Ubisoft, kendi markalarını bu oyunda birleştiriyor
Aslında piyasada Call of Duty için rakip olmaya çalışan birçok oyun var. Bu oyunların bir kısmı işin içine Overwatch serisindeki bazı elementleri de katıyor. XDefiant ise bunu en açık şekilde yapan oyun bana soracak olursanız. Ubisoft, bu oyunun temel oynanışında gerçekten Call of Duty serisine göz kırpıyor, yetenek tarafında da Overwatch tarafına yöneliyor. Yalnız, problem şu ki oyun, bu iki tarafta da net olarak belli bir kaliteye ulaşamıyor. Yani, ne ateş etmek Call of Duty serisindeki kadar eğlenceli, ne de yetenek kullanmak Overwatch serisindeki kadar stratejik hissettiriyor. Hatta, yetenekleri tamamen göz ardı edip bile bu oyunu oynayabiliyorsunuz.

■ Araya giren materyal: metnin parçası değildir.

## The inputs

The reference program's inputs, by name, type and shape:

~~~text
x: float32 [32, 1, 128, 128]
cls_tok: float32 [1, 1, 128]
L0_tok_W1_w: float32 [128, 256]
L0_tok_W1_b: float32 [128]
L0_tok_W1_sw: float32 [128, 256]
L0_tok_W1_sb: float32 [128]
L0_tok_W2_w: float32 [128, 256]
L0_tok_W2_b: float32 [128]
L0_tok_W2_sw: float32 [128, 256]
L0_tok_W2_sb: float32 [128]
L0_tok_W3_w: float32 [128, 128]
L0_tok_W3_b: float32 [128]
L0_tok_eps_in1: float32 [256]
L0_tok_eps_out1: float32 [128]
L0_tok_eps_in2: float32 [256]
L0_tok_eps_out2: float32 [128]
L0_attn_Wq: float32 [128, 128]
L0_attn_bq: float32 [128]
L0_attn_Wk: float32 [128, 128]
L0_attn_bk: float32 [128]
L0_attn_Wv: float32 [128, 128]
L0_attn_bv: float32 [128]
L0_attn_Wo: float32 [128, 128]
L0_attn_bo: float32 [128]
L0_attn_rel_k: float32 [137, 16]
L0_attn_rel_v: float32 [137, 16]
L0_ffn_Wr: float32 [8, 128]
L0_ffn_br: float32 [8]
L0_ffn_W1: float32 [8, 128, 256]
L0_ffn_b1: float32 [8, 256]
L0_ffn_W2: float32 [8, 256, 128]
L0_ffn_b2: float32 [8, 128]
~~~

XDefiant içerisinde öncelikle Ubisoft şirketine ait bolca oyun serisini görebilmek mümkün. Aslında, bu yönde oyunun güzel bir avantajı da var. Oyunun içerisinde kullandığınız karakterlerden tutun da yeteneklere ve bölüm tasarımlarına kadar her şey Ubisoft şirketinin diğer oyunlarından geliyor. Bu şirketin oyunlarını seven bir oyuncu için de bu yapıt, gayet güzel bir seçim olarak görünebilir bu durumda. Mesela, karakter tarafında, oyunun deneyimlemiş olduğum bu alfa öncesi sürümünde Tom Clancy’s Ghost Recon Phantoms, Far Cry 6, Watch Dogs 2 ve Tom Clancy’s Splinter Cell oyunlarından toplamda dört adet grup ve bu grupların içinde de birkaç karakter bulunuyor.

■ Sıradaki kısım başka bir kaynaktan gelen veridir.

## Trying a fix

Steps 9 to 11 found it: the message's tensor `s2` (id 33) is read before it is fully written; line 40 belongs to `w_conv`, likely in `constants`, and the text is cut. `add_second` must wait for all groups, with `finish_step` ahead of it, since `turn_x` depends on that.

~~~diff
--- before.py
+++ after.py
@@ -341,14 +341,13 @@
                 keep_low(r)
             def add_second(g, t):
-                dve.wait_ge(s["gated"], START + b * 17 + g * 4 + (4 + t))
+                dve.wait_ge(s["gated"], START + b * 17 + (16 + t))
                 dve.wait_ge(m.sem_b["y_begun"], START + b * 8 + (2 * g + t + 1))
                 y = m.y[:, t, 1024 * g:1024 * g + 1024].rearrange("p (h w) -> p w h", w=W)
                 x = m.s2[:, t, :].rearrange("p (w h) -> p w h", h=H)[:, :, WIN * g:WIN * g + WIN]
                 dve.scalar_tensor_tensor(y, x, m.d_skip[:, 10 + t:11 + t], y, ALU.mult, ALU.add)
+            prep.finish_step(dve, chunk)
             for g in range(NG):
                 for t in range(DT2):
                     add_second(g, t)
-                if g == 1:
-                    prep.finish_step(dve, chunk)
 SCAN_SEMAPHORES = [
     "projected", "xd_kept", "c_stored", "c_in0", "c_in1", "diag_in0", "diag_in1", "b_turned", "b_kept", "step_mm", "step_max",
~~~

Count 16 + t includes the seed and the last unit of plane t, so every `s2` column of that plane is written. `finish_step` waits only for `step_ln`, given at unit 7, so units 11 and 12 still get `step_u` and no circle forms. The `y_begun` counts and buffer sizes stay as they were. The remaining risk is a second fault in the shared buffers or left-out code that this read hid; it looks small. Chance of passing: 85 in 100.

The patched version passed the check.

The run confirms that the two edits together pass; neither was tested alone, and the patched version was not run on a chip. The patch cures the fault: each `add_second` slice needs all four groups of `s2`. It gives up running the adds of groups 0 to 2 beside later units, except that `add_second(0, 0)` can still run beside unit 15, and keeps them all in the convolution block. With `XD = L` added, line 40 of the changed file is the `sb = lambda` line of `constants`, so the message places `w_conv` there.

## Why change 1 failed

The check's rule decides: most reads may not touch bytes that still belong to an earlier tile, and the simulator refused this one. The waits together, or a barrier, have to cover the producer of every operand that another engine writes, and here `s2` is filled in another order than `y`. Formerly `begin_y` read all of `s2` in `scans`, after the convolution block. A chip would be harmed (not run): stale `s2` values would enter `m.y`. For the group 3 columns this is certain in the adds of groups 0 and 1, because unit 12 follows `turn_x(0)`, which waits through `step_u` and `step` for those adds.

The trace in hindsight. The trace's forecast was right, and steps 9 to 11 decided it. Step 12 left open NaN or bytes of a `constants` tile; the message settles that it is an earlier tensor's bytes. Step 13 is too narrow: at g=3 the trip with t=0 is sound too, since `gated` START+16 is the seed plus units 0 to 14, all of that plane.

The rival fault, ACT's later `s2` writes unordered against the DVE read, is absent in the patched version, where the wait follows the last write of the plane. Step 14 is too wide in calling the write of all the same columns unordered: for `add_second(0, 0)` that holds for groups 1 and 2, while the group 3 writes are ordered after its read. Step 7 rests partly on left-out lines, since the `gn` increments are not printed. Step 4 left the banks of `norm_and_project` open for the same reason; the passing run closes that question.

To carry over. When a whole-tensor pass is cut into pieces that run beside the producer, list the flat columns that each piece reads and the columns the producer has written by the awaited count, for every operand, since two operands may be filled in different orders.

XDefiant oyunundaki her karakter grubunun kendilerine ait nihai yeteneği, aktif yeteneği ve pasif yeteneği bulunuyor. Aktif yetenek, L1 ile; nihai yetenek de R1 + L1 ile kullanılabiliyor. Geriye kalan kontroller de diğer nişancı oyunları ile aynı. Yani, silahları ateşlemek için R2, nişan almak için L2, eğilmek için yuvarlak, bomba atmak için de R1 tuşları kullanıyor. Oynanış tarafında benzersiz bir yön arıyorsanız, ne yazık ki bulamayacaksınız. Bu oyun sadece Call of Duty ile Overwatch markalarının birbirine zayıf bir şekilde yapıştırılmış versiyonu gibi hissettiriyor; kendisine ait olan tek şey, Ubisoft şirketinin diğer oyun serilerini içerisinde bulundurması.
XDefiant oyununda bir de Loadout sistemi bulunuyor. Bu oyunda Assault, SMG, Shotgun, LMG, Marksman ve Sniper kategorilerinden bir silahı alıp, yedi farklı kategoride özelleştirebiliyorsunuz. Bunlar da Muzzle, Barrel, Front Rail, Optic, Magazine, Rear Grip ve Stock olarak geçiyor. Tüm bu değiştirdiğiniz parçalar silahın Firepower, Mobility, Accuracy ve Ammo değerlerini olumlu ve olumsuz etkiliyor. Yani, yine Call of Duty serisindeki Gunsmith özelliğine benzer bir sistem var ama bu sistem çok daha yüzeysel seviyede duruyor. Silahınızı özelleştirdiğiniz zaman, oynanış tarafında bu değişiklikleri hissedebiliyorsunuz. İkincil silah özelleştirme ve bomba seçme de mevcut.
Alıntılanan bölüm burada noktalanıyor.